* **What is expected**:
Looking at the listing below, retype exactly the lines starting at the one containing "13. Last scan: DVE" and ending at the one containing "14. Can anything", both included, and nothing else.

* **Listed records**:
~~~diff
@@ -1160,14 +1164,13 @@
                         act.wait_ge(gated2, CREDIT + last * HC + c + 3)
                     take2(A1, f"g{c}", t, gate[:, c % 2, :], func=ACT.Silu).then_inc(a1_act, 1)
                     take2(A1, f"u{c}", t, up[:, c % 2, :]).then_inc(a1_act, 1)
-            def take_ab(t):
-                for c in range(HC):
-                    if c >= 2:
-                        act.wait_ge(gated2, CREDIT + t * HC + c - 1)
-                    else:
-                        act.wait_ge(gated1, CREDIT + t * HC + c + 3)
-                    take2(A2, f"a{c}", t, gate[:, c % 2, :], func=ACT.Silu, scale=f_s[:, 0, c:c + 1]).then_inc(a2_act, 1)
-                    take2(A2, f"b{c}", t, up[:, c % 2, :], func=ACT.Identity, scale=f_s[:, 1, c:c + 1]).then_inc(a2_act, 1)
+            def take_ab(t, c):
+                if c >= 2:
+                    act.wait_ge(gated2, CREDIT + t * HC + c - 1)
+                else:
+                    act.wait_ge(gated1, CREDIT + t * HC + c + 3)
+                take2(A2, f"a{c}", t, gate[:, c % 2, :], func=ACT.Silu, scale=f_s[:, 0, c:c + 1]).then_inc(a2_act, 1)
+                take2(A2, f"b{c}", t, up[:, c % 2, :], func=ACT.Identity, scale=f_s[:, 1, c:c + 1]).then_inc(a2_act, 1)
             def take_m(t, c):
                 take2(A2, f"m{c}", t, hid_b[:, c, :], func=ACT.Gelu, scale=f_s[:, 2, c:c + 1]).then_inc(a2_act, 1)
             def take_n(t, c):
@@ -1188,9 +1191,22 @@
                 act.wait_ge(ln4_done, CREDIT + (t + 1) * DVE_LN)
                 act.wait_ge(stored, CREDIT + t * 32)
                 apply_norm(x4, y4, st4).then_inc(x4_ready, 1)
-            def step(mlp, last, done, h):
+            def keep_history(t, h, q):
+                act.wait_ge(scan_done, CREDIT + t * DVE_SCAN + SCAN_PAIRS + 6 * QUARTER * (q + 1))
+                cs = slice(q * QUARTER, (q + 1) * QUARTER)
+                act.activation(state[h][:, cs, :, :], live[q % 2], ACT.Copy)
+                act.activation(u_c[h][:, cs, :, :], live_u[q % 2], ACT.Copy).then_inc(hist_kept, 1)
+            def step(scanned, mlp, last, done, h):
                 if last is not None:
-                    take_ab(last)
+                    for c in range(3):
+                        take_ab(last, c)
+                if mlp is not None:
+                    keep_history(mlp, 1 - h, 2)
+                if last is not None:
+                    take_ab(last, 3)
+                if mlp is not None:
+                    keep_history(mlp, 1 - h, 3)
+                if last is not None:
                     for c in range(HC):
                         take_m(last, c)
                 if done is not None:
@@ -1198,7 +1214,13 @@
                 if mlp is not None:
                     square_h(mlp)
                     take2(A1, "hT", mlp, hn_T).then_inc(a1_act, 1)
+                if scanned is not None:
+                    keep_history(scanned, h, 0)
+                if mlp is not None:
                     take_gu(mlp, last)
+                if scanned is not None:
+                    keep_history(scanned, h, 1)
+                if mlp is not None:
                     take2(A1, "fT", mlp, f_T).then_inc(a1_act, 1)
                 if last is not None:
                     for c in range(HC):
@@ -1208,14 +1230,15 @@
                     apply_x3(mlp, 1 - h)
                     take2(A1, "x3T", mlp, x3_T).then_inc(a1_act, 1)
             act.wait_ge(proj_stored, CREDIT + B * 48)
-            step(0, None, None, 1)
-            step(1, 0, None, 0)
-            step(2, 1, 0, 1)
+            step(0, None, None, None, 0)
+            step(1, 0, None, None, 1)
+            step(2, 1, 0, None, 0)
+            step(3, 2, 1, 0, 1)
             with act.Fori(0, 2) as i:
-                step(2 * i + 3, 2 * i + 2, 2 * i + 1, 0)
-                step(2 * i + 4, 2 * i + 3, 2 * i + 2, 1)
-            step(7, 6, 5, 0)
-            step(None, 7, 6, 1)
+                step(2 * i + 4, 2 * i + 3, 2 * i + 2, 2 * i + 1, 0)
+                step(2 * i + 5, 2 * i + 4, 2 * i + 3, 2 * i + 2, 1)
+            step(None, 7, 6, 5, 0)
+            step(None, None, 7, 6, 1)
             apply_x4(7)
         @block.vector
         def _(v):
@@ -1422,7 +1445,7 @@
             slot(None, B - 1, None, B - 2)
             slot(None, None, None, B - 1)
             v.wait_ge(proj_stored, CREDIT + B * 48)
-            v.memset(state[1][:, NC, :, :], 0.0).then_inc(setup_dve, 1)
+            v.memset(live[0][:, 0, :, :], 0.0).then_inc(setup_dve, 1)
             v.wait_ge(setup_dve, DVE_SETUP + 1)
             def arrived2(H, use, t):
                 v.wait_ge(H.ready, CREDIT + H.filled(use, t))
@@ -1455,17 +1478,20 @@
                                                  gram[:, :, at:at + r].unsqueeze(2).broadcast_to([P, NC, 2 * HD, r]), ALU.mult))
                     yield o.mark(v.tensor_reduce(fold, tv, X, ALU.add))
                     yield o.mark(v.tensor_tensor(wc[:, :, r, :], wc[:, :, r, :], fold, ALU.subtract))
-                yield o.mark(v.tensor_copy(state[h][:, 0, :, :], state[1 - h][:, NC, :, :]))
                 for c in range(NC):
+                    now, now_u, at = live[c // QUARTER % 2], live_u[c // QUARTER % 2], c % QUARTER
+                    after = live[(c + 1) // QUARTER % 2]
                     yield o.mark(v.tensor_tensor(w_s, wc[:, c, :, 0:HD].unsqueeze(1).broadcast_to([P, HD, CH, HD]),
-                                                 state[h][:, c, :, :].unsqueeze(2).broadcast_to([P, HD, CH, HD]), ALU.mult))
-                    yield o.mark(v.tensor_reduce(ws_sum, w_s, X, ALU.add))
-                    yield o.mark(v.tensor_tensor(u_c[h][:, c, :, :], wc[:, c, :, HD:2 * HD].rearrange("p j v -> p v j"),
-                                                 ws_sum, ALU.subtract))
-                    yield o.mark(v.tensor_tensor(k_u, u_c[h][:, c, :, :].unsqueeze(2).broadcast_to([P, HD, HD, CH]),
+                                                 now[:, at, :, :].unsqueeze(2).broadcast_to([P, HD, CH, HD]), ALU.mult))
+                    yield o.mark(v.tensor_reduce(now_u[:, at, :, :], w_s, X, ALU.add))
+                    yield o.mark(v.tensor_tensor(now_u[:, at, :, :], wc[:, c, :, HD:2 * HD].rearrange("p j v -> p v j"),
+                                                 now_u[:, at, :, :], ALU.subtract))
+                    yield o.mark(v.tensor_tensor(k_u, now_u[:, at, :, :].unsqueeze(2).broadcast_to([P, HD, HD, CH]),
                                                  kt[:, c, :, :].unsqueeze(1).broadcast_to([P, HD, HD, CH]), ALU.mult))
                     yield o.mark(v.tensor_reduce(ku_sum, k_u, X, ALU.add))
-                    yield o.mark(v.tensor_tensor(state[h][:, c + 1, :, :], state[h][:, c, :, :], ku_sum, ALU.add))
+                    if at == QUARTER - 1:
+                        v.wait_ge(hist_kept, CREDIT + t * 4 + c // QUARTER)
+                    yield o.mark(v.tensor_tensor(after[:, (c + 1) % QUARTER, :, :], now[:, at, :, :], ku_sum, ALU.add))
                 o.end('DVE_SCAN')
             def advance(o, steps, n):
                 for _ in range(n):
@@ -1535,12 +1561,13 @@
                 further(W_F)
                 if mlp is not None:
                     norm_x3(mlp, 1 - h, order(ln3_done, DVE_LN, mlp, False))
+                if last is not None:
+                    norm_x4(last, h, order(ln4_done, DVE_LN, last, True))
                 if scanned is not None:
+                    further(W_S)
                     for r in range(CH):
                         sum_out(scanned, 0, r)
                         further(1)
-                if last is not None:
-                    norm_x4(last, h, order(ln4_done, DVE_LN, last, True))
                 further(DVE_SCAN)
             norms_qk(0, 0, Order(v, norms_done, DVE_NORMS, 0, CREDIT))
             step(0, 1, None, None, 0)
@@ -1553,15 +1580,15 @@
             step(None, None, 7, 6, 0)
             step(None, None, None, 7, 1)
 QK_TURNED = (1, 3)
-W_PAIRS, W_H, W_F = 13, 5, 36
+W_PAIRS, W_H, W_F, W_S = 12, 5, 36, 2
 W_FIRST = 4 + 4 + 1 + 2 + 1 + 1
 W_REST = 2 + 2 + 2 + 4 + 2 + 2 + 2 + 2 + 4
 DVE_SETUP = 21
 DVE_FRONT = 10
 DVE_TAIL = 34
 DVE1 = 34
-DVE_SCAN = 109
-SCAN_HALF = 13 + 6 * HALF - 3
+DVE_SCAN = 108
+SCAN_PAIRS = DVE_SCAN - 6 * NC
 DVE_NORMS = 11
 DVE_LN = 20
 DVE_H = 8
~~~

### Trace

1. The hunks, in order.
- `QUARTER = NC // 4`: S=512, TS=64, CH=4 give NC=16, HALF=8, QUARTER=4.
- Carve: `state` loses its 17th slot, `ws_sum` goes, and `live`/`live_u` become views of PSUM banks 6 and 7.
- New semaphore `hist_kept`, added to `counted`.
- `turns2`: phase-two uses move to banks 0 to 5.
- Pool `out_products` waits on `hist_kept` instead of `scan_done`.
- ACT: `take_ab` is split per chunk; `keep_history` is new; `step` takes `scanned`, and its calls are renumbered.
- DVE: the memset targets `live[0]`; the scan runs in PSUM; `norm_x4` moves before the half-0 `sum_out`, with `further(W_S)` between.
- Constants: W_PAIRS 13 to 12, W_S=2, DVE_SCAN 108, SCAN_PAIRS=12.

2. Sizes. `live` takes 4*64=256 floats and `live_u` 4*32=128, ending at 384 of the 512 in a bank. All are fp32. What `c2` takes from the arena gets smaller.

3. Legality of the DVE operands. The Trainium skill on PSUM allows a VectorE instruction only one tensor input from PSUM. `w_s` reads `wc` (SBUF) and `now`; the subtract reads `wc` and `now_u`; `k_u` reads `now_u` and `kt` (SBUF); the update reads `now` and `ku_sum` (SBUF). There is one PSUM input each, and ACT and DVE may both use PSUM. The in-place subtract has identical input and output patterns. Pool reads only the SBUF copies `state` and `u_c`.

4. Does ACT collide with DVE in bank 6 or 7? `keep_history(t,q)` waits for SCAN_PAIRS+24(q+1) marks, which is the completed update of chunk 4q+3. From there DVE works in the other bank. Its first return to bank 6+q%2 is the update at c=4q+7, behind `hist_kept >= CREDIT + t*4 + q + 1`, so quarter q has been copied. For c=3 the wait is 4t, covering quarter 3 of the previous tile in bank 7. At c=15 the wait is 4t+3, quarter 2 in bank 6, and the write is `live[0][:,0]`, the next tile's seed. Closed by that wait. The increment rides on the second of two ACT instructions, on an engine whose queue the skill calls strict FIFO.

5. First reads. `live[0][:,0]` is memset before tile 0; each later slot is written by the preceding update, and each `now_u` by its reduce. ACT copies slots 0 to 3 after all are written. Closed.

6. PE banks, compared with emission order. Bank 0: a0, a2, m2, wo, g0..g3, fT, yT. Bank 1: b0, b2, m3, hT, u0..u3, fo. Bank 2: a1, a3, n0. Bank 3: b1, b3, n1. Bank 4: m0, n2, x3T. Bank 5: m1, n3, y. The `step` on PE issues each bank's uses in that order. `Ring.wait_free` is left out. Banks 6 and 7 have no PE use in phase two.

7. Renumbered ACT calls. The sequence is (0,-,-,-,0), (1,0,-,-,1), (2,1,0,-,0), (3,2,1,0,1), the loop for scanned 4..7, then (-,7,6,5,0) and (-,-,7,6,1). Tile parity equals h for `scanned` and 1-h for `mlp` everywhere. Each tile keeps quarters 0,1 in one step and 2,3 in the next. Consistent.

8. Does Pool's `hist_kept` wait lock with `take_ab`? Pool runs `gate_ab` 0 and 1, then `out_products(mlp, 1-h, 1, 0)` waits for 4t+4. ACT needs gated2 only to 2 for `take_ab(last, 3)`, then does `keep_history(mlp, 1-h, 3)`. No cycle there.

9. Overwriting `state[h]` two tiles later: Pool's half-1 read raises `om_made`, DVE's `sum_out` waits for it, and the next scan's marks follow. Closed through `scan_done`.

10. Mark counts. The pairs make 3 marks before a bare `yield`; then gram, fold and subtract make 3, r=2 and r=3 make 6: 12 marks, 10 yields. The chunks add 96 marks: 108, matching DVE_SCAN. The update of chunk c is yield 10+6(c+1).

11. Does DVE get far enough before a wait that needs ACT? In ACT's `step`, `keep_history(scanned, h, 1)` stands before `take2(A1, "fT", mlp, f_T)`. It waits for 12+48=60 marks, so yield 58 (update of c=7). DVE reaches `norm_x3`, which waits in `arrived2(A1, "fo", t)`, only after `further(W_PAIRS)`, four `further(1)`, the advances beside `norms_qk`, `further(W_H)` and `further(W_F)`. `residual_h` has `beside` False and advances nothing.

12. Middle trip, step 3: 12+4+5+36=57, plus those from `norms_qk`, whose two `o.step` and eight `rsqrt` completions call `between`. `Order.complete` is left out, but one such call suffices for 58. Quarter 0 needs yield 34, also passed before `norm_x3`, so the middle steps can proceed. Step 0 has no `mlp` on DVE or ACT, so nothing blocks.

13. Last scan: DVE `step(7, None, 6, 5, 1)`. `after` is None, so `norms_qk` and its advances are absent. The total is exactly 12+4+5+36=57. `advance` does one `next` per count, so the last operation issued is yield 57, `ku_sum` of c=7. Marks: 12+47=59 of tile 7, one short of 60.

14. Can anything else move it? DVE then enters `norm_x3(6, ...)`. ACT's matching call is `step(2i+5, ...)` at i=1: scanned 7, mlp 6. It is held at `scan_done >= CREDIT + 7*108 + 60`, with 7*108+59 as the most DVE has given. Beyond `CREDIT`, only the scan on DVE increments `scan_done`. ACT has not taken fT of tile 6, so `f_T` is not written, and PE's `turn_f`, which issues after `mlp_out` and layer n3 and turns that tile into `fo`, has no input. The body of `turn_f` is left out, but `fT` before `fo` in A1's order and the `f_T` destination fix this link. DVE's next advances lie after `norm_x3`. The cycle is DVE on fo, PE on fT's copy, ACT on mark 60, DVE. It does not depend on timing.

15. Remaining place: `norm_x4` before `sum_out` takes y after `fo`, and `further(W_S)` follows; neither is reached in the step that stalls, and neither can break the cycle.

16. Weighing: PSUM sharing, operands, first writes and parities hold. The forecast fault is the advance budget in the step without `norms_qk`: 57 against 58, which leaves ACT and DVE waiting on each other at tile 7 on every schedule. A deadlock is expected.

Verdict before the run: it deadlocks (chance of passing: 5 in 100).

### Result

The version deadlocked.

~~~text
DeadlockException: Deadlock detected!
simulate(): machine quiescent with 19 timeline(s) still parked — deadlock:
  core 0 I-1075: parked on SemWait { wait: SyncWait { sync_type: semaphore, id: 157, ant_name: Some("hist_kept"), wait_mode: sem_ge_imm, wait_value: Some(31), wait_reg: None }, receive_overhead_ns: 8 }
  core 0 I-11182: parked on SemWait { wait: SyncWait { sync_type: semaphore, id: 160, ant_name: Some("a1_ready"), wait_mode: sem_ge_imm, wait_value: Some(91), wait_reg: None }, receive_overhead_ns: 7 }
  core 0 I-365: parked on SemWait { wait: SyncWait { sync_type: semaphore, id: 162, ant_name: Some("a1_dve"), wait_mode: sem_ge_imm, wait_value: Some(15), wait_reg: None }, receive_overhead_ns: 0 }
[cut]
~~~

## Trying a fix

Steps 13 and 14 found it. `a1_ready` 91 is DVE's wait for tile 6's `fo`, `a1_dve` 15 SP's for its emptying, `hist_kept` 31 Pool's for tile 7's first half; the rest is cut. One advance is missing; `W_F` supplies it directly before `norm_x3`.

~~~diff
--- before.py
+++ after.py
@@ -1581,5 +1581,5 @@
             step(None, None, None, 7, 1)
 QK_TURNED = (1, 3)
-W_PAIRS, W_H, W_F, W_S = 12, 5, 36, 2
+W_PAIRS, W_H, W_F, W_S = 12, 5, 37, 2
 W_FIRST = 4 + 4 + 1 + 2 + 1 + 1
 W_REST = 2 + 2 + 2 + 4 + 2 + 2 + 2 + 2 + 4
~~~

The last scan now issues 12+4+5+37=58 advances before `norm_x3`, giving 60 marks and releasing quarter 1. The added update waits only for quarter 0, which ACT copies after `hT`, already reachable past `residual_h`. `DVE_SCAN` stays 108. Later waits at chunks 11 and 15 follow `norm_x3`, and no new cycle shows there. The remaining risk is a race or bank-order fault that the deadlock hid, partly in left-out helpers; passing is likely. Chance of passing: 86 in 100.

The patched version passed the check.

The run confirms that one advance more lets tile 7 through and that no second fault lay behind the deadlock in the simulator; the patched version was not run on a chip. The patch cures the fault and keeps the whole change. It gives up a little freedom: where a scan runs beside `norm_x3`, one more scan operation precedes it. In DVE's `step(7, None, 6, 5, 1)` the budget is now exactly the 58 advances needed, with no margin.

* **Answer**:
13. Last scan: DVE `step(7, None, 6, 5, 1)`. `after` is None, so `norms_qk` and its advances are absent. The total is exactly 12+4+5+36=57. `advance` does one `next` per count, so the last operation issued is yield 57, `ku_sum` of c=7. Marks: 12+47=59 of tile 7, one short of 60.

14. Can anything else move it? DVE then enters `norm_x3(6, ...)`. ACT's matching call is `step(2i+5, ...)` at i=1: scanned 7, mlp 6. It is held at `scan_done >= CREDIT + 7*108 + 60`, with 7*108+59 as the most DVE has given. Beyond `CREDIT`, only the scan on DVE increments `scan_done`. ACT has not taken fT of tile 6, so `f_T` is not written, and PE's `turn_f`, which issues after `mlp_out` and layer n3 and turns that tile into `fo`, has no input. The body of `turn_f` is left out, but `fT` before `fo` in A1's order and the `f_T` destination fix this link. DVE's next advances lie after `norm_x3`. The cycle is DVE on fo, PE on fT's copy, ACT on mark 60, DVE. It does not depend on timing.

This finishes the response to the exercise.